Uhrich says when drawing up a conservation plan for projects like Maus', she does "maximum" and "minimum" scenarios of how much land to idle, and she produces what-if maps to glimpse the future when restored grasslands, trees, and wetlands begin to mature. She might draw up several sample plans to lay out all the alternatives before the landowner signs a contract.

"Some landowners can get pretty particular," she says.

In some cases, they can afford to be picky: Minnesota farmland prices have been increasing for 12 straight years, according to a recent University of Minnesota analysis. In central and southeastern Minnesota, the average cash rent rate for cropland has risen by more than 4 percent per year during the past decade. Some farmers have placed newspaper ads telling landowners to consider renting for crops rather than extending CRP contracts.

"There are many competing interests for that piece of private land," says Hoek. "We need to be able to look the landowner in the eye and say, 'This is what we can offer you,' and be in the ballpark."

Partnership habitat specialists often try to sweeten the pot by procuring funds from county agencies and private groups such as Ducks Unlimited and lake associations.

"You get a little creative," says Netland. "You feel a little like a car salesman. But that's what you're doing, selling CRP."

New Bill on the Horizon

A looming issue for farmland habitat restoration efforts is the 2007 revision of the federal farm bill, which Congress rewrites every five years. CRP, the workhorse of farmland conservation programs, marked its 20th anniversary in 2006, and is up for renewal in the bill. Despite CRP's popularity in Washington, as well as across the country, policymakers could decide two decades has been long enough for the program, according to Dave Nomsen, vice president of governmental affairs for Pheasants Forever.

Competition for farmland is keen.
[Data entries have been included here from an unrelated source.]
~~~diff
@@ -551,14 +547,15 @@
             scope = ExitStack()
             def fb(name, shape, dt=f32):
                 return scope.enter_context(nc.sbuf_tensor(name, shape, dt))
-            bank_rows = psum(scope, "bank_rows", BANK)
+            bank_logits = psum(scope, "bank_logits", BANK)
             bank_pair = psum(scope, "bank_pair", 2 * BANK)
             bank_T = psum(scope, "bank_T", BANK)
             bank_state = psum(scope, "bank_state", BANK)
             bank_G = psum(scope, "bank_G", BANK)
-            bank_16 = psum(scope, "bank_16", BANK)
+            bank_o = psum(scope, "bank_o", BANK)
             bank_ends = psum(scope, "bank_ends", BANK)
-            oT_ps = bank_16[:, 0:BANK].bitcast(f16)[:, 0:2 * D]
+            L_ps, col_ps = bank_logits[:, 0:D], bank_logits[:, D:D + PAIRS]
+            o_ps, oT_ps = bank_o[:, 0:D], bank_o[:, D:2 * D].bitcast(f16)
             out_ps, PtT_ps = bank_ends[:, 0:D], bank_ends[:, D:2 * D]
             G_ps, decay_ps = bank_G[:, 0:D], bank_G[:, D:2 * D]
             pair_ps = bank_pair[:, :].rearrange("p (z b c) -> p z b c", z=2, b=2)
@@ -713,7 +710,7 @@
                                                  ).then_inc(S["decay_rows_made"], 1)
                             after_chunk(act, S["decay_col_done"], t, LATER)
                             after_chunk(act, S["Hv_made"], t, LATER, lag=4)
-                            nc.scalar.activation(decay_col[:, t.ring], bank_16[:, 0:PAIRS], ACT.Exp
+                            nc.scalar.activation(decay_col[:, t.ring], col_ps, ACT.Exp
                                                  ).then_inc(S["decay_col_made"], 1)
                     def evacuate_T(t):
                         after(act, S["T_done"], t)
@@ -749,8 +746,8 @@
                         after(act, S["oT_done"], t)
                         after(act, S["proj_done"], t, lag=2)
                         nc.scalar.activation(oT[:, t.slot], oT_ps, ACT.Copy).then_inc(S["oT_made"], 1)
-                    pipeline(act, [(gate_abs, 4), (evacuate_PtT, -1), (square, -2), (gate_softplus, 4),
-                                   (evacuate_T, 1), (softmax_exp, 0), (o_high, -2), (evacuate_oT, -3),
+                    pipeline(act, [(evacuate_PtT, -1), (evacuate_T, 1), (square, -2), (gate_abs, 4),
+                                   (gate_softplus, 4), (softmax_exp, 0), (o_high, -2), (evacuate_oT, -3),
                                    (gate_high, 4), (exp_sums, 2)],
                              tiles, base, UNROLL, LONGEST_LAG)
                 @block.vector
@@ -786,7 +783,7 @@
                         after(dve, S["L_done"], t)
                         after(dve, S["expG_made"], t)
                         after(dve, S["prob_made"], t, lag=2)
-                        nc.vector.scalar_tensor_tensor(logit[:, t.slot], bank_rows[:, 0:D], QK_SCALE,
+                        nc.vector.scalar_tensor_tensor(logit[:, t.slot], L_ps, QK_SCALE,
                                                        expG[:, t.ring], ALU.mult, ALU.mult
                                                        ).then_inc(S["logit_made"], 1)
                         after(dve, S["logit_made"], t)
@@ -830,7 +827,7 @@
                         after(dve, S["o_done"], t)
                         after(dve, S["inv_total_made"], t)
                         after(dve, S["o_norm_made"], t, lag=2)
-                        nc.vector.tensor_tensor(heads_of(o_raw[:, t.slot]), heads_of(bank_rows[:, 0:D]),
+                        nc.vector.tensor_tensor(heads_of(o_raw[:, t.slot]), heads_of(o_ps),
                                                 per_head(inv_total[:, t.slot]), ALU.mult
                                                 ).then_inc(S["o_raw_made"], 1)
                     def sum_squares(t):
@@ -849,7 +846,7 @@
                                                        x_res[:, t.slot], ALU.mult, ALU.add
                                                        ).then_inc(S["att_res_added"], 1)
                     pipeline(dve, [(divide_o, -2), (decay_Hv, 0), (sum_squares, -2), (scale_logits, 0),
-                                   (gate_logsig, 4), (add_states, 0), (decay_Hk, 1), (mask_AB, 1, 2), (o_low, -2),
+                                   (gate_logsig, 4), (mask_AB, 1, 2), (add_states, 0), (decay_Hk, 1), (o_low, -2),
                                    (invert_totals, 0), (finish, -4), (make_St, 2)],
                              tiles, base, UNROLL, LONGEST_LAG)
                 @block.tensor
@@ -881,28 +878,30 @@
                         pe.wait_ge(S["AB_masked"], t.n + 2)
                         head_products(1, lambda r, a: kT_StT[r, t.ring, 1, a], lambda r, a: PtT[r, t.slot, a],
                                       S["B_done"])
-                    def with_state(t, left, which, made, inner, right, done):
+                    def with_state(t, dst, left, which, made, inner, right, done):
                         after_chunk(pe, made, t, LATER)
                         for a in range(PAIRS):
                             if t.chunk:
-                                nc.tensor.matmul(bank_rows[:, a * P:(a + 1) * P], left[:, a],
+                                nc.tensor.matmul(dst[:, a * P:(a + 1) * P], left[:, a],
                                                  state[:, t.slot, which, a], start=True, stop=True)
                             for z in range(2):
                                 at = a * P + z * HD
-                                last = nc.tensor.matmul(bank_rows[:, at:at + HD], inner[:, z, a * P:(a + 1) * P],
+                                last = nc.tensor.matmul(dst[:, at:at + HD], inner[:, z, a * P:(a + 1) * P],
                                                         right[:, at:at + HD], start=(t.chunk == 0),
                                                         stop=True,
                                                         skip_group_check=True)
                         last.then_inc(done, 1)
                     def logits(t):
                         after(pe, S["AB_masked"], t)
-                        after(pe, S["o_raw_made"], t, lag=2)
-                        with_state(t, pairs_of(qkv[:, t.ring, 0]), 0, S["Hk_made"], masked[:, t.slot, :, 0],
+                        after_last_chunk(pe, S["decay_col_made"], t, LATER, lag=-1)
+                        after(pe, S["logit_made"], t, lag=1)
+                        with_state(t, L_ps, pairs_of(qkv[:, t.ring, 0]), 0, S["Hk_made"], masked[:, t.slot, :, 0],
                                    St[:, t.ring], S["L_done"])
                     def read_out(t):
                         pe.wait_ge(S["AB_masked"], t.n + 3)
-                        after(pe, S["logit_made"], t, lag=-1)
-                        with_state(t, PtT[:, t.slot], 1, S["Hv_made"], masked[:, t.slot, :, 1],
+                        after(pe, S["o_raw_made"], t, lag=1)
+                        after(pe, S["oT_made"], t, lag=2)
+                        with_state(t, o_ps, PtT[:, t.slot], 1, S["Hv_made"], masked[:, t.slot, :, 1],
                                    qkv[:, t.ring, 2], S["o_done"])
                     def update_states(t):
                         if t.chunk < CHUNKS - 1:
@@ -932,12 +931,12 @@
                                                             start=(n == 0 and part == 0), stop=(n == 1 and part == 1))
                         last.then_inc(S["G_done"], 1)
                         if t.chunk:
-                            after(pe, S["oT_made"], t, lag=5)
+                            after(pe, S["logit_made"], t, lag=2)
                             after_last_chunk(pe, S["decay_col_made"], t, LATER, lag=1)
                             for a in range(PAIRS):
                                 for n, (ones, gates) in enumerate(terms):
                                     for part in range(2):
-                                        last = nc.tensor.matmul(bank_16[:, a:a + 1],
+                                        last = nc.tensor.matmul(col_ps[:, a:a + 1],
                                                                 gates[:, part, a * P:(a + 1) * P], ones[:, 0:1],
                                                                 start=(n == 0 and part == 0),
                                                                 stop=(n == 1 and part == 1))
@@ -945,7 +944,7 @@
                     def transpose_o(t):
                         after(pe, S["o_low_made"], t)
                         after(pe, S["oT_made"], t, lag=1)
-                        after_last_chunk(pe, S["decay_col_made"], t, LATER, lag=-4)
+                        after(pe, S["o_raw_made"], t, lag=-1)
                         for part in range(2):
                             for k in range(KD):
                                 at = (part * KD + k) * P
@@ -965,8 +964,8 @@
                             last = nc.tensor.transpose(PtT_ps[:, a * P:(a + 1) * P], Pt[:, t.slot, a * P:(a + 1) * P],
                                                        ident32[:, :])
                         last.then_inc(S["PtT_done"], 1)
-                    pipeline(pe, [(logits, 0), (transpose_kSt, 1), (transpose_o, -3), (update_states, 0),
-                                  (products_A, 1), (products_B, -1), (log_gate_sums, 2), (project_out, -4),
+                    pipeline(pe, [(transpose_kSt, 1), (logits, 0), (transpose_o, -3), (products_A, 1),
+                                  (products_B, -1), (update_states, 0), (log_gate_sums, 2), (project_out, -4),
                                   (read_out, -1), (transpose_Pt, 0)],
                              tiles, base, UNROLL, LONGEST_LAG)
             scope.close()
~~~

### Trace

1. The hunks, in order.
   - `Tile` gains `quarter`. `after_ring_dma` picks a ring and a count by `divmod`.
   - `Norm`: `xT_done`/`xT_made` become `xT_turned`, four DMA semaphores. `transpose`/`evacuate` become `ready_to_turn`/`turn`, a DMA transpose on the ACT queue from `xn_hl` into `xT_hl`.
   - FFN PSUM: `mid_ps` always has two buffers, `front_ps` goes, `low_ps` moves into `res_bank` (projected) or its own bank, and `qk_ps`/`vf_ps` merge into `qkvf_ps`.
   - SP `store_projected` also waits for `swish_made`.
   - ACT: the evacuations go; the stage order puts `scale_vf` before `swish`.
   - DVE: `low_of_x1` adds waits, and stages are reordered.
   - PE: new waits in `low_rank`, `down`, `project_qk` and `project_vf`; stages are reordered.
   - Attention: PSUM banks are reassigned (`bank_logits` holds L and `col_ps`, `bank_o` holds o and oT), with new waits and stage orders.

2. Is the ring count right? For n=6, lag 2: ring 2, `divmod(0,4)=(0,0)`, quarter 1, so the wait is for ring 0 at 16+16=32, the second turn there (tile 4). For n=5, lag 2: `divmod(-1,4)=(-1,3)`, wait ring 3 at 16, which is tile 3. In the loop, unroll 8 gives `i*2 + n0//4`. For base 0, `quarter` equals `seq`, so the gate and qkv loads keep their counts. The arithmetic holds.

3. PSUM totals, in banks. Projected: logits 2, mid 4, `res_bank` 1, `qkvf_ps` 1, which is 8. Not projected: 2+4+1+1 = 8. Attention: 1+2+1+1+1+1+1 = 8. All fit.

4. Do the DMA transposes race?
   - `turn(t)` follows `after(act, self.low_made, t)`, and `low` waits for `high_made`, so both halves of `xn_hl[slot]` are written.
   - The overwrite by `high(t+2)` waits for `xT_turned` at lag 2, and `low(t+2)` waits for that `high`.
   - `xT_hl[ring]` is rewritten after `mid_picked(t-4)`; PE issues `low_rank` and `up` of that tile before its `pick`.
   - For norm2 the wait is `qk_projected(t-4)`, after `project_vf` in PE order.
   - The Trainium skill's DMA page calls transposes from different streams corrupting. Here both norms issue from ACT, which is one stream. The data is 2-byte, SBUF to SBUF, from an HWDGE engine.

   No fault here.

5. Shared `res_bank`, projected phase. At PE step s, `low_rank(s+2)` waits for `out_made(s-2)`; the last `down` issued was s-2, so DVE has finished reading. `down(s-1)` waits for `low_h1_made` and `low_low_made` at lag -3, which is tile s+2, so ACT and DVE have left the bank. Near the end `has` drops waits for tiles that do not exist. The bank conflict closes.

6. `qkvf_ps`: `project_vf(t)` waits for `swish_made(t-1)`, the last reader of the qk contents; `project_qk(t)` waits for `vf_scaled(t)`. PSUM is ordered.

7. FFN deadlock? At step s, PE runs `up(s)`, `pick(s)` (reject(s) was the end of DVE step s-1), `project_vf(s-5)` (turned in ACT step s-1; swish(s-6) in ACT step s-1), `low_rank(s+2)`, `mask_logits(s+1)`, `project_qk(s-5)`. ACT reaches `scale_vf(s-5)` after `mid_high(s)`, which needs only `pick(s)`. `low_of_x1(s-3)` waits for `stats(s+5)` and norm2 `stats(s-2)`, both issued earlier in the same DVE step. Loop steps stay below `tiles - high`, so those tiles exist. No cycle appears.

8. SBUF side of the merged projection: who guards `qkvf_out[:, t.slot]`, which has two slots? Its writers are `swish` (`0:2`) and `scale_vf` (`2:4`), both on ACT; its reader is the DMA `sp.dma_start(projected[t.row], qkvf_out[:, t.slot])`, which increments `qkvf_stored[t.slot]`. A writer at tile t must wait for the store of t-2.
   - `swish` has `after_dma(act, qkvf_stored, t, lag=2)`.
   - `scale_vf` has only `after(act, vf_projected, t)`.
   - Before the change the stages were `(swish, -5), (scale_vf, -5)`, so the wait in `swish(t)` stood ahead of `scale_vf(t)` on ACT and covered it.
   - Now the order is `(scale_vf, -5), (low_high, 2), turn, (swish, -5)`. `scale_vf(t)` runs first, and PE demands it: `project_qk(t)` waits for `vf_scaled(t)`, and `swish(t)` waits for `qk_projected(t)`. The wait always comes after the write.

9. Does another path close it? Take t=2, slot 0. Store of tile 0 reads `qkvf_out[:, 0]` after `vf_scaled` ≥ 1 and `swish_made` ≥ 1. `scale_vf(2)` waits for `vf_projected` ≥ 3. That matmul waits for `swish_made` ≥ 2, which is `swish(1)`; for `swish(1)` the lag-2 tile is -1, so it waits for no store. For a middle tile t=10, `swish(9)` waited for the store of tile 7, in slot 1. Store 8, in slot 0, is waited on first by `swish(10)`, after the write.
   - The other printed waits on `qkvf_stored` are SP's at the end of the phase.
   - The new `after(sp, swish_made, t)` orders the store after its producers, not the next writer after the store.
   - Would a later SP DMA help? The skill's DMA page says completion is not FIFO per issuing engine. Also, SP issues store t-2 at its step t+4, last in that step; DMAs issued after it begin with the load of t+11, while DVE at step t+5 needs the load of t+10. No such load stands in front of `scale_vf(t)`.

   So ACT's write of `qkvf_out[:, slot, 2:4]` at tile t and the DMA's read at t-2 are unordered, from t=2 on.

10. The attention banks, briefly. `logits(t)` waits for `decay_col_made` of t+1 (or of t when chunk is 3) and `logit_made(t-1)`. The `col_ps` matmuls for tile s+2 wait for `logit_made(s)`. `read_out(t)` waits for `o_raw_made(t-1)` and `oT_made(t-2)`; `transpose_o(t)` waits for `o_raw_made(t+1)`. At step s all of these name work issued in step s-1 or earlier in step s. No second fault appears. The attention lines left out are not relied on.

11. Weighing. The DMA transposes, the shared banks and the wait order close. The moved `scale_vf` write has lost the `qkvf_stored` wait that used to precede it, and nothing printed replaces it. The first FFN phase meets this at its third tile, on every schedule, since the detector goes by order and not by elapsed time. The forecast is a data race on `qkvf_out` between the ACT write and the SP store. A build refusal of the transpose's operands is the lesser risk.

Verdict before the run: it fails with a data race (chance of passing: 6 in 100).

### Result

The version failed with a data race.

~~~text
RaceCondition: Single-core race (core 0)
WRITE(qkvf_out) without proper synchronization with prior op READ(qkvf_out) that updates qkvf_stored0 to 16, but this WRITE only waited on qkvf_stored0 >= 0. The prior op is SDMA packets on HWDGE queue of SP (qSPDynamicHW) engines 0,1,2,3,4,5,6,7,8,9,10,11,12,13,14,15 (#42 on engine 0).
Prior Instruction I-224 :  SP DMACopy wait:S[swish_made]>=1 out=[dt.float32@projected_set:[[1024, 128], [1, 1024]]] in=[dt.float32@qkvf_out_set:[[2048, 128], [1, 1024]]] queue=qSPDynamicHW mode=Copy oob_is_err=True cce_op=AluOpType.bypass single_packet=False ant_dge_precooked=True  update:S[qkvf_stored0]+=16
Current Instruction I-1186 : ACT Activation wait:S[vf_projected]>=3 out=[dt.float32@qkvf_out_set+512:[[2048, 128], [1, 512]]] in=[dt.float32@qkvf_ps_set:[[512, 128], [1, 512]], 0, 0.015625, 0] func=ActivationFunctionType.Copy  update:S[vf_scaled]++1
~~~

Over the years, large grain companies and other agribusiness firms have pressured Congress to cut back on any programs that reduce acreage for crops. And the burgeoning demand for ethanol is expected to up the ante. Corn-based ethanol plants are going up across Minnesota and demand for corn cropland is expected to rise (see Grass for Gas?).

While about 20 percent of the current farm bill's funds go to conservation, the federal budget is tighter than ever. "I think this is going to be a very difficult farm bill," says Nomsen. "We may have all these great conservation programs that we can't get delivered because of lack of funds."

The DNR plan to increase the state's breeding duck population to 1 million, as well as DNR efforts to maintain and increase habitat for upland species such as pheasants, bobolinks, and meadowlarks, absolutely hinges on the partnership and the farm bill conservation programs, says the DNR's Penning.

Partnership habitat specialists concede that at times they feel they are racing the clock—gaining a few acres of habitat in one part of a county while losing acres to row crops encouraged by other federal farm programs. And new federal farm policy could potentially make it more lucrative for farmers to plow and drain marginal acres.

Piece Work

On the Welle farm, Selvog has determined 2.7 acres on Stony Creek could be added to 36 acres already in CRP along the river. Welle had resisted enrolling this piece because it allows the cattle access to the creek for drinking water. But Selvog and an engineer found a way to use a nearby spring as an alternate source of livestock water. Fencing out cattle conserves soil and reduces nutrient runoff into the creek.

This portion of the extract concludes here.